*** Source material

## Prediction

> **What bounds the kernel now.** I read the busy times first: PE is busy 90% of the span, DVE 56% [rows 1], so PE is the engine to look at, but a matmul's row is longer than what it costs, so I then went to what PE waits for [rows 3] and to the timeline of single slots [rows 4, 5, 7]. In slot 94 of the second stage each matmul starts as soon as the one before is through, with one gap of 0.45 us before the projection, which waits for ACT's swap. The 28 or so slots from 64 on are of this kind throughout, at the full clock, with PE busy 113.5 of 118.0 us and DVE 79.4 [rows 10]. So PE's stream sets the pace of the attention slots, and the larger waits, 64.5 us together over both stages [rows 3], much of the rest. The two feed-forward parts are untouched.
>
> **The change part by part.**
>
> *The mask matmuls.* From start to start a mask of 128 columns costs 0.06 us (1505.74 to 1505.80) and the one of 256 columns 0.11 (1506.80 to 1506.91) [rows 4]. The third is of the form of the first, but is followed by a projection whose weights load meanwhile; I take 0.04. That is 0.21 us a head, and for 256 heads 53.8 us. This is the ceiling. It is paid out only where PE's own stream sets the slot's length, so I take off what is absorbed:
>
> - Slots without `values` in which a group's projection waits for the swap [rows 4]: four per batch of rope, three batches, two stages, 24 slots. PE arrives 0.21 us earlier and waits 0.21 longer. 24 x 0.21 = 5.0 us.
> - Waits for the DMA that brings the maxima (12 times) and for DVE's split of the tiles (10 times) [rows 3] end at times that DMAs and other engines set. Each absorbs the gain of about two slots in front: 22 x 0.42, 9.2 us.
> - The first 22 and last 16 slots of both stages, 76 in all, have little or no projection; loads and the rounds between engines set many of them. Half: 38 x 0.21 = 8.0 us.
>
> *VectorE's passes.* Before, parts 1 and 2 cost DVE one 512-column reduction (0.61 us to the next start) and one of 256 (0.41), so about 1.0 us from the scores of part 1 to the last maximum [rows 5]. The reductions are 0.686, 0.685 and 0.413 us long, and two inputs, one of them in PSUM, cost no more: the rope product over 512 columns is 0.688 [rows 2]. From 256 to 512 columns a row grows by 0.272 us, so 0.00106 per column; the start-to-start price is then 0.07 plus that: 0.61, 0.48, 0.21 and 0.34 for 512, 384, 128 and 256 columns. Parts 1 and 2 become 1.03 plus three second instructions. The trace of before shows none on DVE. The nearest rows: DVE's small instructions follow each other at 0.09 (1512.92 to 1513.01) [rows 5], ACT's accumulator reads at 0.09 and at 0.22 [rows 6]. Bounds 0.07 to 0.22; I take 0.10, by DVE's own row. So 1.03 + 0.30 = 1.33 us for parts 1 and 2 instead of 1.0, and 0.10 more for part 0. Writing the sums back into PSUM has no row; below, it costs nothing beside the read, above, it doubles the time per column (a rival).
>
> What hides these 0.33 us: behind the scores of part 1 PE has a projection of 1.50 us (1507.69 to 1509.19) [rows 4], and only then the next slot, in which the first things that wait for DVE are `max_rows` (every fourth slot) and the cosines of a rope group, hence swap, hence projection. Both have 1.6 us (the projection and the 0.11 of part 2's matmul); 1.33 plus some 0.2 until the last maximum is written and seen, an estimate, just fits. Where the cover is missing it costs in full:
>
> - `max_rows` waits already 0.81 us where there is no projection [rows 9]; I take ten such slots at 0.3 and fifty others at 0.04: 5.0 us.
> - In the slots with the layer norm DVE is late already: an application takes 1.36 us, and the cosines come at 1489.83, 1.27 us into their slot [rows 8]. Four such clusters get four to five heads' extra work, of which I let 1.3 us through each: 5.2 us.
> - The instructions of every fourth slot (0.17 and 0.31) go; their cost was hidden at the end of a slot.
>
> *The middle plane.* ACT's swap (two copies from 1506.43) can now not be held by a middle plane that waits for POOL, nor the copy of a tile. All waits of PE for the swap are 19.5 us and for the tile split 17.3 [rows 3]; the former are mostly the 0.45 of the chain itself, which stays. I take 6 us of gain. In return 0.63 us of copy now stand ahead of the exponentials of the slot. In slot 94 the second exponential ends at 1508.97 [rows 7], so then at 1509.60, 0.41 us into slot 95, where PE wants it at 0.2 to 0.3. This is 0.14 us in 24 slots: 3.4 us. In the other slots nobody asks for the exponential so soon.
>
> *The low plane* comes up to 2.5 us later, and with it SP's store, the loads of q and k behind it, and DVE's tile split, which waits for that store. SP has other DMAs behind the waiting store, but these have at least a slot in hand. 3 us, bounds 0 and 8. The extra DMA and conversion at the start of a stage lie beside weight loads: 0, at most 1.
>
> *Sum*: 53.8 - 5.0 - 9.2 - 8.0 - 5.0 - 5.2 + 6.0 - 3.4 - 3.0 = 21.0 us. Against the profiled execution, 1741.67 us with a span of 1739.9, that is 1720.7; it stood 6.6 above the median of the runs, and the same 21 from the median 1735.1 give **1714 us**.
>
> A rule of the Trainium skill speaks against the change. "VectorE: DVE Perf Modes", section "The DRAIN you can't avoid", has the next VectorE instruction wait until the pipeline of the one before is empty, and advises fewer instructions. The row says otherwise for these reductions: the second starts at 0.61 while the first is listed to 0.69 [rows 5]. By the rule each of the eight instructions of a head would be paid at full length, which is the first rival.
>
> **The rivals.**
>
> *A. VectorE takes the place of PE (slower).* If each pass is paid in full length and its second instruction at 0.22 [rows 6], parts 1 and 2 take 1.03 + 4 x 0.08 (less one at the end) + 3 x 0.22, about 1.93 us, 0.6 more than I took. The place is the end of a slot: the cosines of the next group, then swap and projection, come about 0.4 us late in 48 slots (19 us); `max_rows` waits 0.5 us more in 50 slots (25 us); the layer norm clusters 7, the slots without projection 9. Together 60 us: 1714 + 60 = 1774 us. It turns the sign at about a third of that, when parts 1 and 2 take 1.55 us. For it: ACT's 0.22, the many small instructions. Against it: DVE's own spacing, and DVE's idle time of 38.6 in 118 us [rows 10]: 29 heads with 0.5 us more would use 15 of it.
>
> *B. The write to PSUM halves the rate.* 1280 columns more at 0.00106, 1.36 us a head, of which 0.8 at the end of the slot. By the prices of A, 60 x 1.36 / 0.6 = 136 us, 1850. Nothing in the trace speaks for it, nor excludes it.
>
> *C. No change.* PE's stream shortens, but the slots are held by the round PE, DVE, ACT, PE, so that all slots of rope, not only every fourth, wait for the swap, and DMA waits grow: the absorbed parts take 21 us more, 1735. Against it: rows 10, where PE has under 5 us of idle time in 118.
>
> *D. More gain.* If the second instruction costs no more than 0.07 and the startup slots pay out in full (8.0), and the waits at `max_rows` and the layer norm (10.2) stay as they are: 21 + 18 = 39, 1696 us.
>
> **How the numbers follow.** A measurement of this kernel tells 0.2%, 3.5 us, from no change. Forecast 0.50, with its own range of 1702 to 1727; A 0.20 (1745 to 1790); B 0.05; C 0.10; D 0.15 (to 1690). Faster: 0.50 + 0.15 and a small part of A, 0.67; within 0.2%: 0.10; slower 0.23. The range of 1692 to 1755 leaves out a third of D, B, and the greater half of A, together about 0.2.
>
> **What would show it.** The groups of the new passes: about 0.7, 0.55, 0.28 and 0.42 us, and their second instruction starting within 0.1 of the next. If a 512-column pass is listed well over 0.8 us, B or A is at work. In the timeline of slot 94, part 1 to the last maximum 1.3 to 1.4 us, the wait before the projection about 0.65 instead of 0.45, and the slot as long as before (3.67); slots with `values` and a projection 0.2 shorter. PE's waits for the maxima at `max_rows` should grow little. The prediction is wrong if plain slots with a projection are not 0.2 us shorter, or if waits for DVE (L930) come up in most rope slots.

******
*** Source material

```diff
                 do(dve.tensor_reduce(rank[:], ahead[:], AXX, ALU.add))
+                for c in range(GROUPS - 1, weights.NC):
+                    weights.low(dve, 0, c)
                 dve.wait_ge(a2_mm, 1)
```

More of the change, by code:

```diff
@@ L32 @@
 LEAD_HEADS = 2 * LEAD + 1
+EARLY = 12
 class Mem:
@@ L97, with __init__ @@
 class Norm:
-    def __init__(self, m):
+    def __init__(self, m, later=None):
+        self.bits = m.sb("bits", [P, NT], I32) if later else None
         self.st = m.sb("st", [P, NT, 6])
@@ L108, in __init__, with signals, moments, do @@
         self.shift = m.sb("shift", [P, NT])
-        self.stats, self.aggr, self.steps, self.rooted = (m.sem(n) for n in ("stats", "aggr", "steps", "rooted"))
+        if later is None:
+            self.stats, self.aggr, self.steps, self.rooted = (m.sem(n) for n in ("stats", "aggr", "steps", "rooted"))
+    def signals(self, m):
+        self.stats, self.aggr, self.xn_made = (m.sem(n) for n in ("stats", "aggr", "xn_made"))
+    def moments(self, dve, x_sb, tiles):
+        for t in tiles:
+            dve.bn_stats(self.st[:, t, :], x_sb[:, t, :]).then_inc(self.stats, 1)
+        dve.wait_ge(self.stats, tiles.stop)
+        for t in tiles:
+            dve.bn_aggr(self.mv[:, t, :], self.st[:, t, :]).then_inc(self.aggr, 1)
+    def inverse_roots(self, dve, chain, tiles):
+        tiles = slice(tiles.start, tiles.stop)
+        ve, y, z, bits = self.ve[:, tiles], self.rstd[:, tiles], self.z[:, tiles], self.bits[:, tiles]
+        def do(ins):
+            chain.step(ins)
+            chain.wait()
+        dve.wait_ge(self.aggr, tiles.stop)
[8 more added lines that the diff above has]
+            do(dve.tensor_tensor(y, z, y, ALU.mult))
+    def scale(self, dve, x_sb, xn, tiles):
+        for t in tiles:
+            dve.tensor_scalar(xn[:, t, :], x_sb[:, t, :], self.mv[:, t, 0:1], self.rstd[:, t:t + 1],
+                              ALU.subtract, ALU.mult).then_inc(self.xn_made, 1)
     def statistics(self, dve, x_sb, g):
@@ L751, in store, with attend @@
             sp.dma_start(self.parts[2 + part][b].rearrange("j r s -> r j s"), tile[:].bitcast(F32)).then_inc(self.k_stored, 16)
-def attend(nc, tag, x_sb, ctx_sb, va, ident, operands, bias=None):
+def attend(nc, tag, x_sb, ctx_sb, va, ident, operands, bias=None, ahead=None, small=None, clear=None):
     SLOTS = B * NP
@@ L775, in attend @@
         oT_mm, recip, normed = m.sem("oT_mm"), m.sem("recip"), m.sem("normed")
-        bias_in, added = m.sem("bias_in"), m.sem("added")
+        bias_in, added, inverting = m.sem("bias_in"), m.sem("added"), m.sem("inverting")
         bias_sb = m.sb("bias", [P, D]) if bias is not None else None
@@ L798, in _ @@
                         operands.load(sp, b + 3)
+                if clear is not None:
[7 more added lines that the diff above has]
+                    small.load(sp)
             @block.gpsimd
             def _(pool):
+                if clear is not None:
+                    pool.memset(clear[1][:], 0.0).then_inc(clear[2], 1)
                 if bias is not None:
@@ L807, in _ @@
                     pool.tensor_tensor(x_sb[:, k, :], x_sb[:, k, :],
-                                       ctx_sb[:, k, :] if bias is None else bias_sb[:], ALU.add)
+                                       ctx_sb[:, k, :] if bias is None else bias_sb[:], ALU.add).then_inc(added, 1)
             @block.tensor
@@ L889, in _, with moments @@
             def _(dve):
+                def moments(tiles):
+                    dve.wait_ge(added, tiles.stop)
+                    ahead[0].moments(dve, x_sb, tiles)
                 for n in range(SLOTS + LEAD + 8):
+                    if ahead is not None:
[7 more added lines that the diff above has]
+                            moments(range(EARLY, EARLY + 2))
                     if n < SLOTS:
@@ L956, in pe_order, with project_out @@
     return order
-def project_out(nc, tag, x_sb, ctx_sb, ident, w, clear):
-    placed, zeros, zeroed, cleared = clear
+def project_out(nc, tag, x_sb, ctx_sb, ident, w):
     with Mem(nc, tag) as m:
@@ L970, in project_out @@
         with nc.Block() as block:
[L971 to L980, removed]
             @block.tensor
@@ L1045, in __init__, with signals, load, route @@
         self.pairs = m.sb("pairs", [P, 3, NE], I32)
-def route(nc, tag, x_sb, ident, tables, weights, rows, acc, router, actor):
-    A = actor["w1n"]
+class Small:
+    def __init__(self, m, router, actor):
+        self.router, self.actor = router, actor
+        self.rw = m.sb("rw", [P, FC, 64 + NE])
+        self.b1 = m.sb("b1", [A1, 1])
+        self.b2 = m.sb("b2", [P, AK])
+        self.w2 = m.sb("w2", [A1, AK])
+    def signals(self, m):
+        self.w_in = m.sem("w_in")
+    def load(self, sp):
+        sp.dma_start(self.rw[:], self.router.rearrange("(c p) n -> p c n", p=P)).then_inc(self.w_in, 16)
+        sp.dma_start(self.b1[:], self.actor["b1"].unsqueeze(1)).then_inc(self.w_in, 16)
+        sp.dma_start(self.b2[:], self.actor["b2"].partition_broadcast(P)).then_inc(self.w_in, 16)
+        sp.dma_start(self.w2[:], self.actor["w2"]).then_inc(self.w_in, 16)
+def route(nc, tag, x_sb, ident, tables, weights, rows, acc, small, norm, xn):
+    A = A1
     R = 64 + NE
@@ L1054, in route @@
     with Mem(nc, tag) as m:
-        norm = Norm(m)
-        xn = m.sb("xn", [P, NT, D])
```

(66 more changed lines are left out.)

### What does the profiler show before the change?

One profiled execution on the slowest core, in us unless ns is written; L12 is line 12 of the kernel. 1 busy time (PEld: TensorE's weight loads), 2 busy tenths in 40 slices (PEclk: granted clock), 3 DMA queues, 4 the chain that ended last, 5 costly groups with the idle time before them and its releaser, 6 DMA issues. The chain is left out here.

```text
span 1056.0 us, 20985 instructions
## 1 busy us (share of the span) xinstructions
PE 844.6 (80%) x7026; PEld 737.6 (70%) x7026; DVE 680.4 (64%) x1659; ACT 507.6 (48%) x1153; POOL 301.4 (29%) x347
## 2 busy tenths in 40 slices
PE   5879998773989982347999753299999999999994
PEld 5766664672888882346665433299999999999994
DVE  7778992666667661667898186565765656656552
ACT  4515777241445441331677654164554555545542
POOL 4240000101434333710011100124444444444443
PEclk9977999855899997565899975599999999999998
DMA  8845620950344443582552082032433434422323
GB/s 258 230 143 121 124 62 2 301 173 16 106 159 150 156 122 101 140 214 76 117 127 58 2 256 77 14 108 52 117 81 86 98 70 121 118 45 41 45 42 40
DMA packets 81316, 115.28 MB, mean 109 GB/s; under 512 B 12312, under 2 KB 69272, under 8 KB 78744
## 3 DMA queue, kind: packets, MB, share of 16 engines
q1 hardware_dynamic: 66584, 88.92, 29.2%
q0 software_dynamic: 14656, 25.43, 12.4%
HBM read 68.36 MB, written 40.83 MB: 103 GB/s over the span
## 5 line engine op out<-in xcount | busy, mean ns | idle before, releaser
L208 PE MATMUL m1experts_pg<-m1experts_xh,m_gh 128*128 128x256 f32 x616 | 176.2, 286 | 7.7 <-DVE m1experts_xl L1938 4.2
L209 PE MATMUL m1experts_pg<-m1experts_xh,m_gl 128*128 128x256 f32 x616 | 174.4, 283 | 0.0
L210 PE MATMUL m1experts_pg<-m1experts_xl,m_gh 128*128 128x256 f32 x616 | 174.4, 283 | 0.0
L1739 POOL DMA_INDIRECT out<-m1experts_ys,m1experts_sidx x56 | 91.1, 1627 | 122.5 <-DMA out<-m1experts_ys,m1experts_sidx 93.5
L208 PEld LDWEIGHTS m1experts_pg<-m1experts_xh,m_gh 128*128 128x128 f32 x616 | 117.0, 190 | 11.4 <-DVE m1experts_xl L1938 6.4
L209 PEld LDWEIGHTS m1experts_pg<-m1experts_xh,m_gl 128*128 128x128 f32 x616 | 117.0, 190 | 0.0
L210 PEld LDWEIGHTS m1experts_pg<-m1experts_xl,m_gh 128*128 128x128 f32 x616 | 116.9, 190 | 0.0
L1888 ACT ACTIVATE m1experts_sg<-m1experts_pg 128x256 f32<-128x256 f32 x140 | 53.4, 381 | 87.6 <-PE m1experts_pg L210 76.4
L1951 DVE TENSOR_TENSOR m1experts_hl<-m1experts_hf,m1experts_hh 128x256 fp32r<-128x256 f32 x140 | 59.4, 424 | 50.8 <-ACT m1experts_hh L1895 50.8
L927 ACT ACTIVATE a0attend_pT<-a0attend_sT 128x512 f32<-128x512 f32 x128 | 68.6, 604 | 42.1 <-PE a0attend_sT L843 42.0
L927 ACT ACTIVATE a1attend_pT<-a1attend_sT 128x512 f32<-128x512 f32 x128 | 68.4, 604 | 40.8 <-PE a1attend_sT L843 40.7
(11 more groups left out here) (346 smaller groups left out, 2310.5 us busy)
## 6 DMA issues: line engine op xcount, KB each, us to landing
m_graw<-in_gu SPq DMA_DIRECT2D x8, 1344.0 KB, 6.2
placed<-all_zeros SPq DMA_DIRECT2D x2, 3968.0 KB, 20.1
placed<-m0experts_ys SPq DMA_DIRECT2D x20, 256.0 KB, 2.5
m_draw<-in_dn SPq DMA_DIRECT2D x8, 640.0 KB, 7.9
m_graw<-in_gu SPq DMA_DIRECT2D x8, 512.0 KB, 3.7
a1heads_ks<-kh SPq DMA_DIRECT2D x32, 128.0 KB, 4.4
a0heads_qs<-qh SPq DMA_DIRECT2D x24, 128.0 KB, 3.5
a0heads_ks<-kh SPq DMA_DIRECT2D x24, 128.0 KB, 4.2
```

******
*** Source material

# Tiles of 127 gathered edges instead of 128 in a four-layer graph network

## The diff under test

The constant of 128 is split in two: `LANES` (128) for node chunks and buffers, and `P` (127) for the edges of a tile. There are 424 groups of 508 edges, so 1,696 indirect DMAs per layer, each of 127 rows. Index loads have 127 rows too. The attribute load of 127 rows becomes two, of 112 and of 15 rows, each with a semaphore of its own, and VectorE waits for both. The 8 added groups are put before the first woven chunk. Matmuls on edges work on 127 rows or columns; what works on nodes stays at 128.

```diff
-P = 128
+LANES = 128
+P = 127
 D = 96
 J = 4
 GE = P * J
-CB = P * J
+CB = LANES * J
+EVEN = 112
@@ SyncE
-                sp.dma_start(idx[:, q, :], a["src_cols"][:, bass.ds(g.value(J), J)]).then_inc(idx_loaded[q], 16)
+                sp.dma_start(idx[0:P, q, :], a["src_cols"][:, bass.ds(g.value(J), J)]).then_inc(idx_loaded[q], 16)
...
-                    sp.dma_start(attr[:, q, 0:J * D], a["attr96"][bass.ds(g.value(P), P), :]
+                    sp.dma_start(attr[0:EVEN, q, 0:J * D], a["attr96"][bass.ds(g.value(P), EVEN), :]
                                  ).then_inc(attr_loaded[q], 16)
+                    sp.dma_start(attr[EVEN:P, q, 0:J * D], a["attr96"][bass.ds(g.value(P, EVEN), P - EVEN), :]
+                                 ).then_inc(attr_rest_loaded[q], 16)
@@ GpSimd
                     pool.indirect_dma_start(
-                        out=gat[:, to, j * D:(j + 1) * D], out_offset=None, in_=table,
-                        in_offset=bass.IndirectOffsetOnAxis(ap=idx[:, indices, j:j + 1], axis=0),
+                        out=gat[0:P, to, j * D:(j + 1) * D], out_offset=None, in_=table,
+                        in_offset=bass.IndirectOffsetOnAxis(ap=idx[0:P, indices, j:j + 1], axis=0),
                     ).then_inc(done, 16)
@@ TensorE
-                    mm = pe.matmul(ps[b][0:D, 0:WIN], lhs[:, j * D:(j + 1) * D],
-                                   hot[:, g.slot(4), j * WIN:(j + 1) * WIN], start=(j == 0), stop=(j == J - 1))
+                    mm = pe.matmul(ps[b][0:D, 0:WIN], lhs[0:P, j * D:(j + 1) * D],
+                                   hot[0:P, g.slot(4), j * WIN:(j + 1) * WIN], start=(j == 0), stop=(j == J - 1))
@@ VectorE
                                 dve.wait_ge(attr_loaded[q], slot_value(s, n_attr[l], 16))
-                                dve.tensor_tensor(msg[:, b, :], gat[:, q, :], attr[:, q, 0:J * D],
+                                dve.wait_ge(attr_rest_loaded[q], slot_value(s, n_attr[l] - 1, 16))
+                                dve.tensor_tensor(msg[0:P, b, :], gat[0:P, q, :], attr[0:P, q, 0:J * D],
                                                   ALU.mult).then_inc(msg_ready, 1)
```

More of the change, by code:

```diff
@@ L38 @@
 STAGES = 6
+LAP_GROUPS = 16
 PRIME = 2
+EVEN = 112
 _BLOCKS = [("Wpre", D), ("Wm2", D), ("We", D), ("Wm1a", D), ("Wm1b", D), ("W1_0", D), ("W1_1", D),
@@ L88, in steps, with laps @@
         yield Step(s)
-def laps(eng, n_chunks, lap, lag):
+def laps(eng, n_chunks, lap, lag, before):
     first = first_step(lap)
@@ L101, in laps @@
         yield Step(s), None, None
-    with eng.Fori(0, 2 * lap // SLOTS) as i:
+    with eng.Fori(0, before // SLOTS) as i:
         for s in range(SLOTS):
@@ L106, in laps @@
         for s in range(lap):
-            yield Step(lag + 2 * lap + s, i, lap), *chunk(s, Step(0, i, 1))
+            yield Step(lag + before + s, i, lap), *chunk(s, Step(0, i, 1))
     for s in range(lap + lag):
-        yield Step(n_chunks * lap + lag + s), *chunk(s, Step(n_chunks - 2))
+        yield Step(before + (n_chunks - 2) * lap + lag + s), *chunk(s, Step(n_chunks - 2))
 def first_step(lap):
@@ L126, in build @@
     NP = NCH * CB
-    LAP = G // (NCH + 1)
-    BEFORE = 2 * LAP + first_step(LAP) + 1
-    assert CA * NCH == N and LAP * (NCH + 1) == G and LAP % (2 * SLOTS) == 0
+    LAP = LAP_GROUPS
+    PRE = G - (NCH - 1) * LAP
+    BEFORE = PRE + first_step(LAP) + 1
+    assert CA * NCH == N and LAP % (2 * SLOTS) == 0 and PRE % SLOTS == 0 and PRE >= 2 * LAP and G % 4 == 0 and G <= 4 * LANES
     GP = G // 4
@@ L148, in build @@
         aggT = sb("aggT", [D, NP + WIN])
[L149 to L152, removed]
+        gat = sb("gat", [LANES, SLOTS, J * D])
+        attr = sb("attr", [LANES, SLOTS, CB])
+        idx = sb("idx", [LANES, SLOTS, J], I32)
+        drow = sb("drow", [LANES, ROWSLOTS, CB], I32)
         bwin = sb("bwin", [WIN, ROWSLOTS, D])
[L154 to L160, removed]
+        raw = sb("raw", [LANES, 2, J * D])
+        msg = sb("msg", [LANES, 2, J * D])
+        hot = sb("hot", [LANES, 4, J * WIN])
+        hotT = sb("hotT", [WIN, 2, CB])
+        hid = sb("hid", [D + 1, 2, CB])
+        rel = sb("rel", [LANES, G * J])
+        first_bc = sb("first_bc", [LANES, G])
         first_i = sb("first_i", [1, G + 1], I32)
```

******

◆ **Exercise goal**
Each line in the records that carries "actor" must be copied out.

◆ **Answer to the problem**
-def route(nc, tag, x_sb, ident, tables, weights, rows, acc, router, actor):
-    A = actor["w1n"]
+    def __init__(self, m, router, actor):
+        self.router, self.actor = router, actor
+        sp.dma_start(self.b1[:], self.actor["b1"].unsqueeze(1)).then_inc(self.w_in, 16)
+        sp.dma_start(self.b2[:], self.actor["b2"].partition_broadcast(P)).then_inc(self.w_in, 16)
+        sp.dma_start(self.w2[:], self.actor["w2"]).then_inc(self.w_in, 16)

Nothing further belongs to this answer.